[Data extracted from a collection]
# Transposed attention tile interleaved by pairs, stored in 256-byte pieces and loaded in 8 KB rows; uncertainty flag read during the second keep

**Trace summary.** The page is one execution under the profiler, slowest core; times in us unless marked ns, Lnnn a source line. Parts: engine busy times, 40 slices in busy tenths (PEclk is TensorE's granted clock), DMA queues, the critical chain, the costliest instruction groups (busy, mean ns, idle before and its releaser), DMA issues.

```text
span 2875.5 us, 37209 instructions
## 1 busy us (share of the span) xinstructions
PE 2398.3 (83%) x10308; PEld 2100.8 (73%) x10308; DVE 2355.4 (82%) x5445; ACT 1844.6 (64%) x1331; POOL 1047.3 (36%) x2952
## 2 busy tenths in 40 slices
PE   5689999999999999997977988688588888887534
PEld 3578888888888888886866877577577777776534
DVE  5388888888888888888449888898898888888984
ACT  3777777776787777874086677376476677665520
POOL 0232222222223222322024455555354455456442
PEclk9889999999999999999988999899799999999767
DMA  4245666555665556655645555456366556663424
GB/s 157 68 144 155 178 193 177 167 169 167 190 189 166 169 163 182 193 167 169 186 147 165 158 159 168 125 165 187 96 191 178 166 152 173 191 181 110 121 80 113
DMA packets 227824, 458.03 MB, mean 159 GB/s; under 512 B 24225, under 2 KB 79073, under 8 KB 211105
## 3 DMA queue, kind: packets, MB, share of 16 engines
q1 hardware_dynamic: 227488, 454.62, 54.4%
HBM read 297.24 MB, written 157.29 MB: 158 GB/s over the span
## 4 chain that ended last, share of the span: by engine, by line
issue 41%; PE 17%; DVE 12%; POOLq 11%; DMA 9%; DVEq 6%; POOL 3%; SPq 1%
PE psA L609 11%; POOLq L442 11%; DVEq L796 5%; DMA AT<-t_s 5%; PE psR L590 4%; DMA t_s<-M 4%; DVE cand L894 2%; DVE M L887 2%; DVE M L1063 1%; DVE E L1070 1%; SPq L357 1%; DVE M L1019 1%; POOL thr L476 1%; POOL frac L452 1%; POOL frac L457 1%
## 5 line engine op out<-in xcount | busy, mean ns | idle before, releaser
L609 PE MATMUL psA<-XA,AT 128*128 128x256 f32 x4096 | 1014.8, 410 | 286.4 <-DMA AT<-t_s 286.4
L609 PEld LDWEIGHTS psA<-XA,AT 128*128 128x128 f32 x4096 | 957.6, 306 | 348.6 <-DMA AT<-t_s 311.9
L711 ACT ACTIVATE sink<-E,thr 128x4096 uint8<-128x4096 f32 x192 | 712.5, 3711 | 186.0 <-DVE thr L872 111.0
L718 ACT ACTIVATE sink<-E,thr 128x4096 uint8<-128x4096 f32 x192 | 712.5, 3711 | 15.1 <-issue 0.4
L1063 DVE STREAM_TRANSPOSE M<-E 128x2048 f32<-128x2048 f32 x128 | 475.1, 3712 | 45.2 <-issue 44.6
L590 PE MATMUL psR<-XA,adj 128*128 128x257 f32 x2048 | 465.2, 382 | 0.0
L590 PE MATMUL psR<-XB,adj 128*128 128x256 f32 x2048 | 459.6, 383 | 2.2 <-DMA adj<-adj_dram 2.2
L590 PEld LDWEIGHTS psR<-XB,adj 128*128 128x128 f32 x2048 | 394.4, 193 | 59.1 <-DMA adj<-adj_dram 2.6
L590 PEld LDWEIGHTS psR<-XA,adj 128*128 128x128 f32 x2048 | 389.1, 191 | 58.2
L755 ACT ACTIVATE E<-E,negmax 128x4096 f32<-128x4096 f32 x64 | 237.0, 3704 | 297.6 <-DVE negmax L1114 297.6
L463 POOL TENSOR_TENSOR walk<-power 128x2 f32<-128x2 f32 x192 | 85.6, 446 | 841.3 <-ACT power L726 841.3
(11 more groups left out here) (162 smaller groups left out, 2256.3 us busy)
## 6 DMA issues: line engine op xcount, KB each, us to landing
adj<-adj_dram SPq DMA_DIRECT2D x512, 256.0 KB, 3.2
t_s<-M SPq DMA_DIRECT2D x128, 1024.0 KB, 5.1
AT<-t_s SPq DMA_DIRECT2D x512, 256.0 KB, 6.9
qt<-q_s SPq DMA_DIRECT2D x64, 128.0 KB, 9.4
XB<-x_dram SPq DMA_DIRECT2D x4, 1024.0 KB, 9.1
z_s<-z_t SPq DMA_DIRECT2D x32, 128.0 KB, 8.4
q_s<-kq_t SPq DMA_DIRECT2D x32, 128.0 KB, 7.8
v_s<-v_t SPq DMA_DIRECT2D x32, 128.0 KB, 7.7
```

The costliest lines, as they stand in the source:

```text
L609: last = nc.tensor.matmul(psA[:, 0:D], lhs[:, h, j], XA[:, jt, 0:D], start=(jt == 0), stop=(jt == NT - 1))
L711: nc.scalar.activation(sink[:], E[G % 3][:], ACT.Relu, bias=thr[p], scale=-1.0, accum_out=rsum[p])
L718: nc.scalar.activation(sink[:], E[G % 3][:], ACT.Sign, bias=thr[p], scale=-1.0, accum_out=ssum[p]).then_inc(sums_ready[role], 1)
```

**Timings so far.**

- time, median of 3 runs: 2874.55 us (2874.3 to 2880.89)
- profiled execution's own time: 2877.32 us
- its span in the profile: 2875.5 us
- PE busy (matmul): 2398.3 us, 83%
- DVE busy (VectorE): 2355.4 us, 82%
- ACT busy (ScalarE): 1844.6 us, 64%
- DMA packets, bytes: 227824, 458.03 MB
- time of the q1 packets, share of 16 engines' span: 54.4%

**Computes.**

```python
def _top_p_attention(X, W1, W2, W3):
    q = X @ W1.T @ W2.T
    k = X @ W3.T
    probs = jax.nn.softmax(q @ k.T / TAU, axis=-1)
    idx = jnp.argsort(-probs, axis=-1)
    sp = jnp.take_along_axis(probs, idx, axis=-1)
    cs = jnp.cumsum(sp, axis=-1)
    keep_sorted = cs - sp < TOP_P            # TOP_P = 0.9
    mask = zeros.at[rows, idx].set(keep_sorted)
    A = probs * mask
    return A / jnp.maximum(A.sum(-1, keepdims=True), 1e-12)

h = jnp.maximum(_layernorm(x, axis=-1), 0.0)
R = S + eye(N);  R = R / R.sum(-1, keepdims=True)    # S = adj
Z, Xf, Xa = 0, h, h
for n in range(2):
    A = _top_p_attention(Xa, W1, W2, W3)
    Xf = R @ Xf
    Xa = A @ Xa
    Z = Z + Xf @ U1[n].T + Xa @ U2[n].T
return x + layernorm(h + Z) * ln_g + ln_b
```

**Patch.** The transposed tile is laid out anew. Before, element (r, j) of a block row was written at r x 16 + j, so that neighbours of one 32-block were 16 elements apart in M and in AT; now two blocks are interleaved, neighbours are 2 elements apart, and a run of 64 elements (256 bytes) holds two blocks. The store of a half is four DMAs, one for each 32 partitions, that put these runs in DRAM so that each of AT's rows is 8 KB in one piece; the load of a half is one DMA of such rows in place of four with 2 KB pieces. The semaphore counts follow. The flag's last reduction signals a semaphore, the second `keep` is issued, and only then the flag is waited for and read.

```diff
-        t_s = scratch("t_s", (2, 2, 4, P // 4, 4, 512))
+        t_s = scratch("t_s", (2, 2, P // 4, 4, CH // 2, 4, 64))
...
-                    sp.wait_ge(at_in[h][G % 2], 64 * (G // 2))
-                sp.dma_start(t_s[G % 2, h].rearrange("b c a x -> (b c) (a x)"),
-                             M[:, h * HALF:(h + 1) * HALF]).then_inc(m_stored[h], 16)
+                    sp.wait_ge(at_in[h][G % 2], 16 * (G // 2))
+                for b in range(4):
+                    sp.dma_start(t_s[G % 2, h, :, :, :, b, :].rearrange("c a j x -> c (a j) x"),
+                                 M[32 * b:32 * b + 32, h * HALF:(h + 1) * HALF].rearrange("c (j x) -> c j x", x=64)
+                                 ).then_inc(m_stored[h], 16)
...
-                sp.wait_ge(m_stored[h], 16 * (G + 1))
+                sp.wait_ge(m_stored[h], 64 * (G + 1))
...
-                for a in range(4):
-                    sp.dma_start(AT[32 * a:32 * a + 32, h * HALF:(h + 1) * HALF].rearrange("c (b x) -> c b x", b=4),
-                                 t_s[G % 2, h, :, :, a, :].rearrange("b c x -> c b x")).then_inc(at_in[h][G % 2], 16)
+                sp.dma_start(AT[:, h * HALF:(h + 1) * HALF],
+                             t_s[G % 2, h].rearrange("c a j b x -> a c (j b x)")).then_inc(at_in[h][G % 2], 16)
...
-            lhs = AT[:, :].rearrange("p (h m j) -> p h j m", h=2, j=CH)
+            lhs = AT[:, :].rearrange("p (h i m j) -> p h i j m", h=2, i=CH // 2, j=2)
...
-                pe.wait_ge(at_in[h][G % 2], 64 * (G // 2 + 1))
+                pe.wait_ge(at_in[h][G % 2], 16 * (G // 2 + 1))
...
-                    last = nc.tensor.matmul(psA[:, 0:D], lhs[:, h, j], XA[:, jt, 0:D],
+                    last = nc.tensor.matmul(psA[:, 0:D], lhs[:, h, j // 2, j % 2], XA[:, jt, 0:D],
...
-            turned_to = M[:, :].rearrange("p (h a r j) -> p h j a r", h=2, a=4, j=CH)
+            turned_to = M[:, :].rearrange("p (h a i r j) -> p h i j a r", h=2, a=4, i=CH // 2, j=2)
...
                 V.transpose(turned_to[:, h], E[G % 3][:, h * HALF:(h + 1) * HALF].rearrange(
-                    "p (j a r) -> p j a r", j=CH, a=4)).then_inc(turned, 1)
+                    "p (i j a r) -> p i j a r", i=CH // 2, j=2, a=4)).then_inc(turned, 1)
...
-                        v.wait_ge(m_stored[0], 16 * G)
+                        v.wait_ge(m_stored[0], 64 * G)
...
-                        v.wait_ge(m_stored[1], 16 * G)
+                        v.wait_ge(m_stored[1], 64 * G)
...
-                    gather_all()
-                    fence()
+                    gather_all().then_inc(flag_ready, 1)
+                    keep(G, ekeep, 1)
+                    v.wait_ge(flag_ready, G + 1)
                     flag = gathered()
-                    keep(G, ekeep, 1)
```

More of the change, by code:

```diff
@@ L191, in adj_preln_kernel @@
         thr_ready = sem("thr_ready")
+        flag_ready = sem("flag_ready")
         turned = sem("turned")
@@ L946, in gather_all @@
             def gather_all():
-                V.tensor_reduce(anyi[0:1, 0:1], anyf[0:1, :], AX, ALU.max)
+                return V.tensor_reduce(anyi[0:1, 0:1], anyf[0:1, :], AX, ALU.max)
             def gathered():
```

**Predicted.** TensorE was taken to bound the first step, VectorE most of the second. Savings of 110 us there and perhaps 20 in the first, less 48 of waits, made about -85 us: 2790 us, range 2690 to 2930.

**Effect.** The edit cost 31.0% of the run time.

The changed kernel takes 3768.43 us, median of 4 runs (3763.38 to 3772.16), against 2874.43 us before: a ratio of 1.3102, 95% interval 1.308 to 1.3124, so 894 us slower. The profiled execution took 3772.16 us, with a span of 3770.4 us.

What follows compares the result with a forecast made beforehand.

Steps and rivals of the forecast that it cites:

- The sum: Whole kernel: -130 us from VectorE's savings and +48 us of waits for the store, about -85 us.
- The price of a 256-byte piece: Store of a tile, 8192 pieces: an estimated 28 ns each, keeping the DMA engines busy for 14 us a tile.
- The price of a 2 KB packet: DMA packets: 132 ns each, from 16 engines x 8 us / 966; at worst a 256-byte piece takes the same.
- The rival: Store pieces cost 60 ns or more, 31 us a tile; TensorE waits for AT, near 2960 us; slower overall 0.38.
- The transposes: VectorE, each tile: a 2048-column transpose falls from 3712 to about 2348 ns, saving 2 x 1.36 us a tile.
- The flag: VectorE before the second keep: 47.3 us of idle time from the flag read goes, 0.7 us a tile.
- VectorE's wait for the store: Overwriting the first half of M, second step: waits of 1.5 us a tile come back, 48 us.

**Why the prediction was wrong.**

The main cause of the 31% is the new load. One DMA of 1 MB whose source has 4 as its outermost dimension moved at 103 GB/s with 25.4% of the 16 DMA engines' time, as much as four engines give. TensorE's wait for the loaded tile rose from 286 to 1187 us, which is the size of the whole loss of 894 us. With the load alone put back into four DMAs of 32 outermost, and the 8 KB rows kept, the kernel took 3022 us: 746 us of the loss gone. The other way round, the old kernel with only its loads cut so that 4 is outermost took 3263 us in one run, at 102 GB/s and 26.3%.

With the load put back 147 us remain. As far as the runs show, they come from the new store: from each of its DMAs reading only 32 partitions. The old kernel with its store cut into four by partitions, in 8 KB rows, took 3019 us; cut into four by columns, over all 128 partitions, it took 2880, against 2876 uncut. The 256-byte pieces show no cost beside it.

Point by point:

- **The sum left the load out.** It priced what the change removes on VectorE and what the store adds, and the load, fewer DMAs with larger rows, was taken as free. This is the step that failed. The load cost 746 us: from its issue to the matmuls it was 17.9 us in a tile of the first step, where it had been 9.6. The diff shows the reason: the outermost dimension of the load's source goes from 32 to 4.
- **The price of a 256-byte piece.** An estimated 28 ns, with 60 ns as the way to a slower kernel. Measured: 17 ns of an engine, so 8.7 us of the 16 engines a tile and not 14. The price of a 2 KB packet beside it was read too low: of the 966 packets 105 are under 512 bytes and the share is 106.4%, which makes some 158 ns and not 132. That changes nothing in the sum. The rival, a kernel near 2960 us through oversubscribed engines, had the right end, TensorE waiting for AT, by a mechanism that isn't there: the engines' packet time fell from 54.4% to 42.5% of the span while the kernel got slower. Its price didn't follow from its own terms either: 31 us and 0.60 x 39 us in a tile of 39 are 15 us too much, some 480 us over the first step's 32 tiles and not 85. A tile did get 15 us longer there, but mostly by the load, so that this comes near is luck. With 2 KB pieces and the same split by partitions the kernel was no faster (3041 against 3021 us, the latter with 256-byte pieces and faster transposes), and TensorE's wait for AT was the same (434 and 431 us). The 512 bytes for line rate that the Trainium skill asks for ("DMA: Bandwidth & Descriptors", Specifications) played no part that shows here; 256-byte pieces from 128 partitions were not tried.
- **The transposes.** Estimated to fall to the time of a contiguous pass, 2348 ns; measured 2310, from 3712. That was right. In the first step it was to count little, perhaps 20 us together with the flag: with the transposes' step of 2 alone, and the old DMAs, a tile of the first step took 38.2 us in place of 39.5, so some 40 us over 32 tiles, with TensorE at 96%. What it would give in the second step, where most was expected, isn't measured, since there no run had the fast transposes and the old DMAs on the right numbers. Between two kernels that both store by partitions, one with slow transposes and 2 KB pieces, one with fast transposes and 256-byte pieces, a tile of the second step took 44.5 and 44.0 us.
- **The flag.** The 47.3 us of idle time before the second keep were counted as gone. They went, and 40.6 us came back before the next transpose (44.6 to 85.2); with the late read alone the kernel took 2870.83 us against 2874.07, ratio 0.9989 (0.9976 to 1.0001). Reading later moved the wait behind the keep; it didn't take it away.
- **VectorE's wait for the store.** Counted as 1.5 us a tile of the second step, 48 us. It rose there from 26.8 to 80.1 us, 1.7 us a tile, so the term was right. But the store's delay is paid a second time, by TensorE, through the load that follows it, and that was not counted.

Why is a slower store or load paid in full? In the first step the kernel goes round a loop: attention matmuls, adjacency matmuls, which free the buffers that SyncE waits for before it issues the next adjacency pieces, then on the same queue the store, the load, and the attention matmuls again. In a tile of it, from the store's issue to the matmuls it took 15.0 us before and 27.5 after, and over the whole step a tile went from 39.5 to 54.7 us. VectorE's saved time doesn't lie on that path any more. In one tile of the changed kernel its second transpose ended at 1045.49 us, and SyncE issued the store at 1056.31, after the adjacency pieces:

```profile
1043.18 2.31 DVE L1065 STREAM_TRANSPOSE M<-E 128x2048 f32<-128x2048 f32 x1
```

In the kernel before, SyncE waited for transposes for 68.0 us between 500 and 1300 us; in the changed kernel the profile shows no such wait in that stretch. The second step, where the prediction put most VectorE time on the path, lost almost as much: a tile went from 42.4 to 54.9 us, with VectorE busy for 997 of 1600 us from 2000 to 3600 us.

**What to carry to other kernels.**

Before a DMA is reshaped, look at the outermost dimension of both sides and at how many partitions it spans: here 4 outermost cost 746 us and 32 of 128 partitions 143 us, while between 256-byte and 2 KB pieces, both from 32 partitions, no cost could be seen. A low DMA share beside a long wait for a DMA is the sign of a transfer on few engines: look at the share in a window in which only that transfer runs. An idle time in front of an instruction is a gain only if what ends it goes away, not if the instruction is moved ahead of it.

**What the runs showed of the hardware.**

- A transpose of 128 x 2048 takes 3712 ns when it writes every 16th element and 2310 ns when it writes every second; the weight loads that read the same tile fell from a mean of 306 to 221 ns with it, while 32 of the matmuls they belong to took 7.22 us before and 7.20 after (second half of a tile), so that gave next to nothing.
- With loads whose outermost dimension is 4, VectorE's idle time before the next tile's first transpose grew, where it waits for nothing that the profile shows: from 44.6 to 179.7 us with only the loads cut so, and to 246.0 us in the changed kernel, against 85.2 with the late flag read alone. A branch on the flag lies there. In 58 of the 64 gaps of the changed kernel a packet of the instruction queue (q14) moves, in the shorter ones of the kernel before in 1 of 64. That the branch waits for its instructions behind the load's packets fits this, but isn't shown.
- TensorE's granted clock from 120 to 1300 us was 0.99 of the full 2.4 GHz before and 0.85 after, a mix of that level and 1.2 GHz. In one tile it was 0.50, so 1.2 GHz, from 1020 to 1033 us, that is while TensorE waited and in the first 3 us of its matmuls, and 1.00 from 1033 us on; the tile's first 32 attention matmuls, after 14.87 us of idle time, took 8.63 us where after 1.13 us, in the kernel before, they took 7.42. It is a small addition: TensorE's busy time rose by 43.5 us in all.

TRY IT: Identify each line in the entries with the word "scratch" and copy it.

SOLUTION TO THIS TASK:
-        t_s = scratch("t_s", (2, 2, 4, P // 4, 4, 512))
+        t_s = scratch("t_s", (2, 2, P // 4, 4, CH // 2, 4, 64))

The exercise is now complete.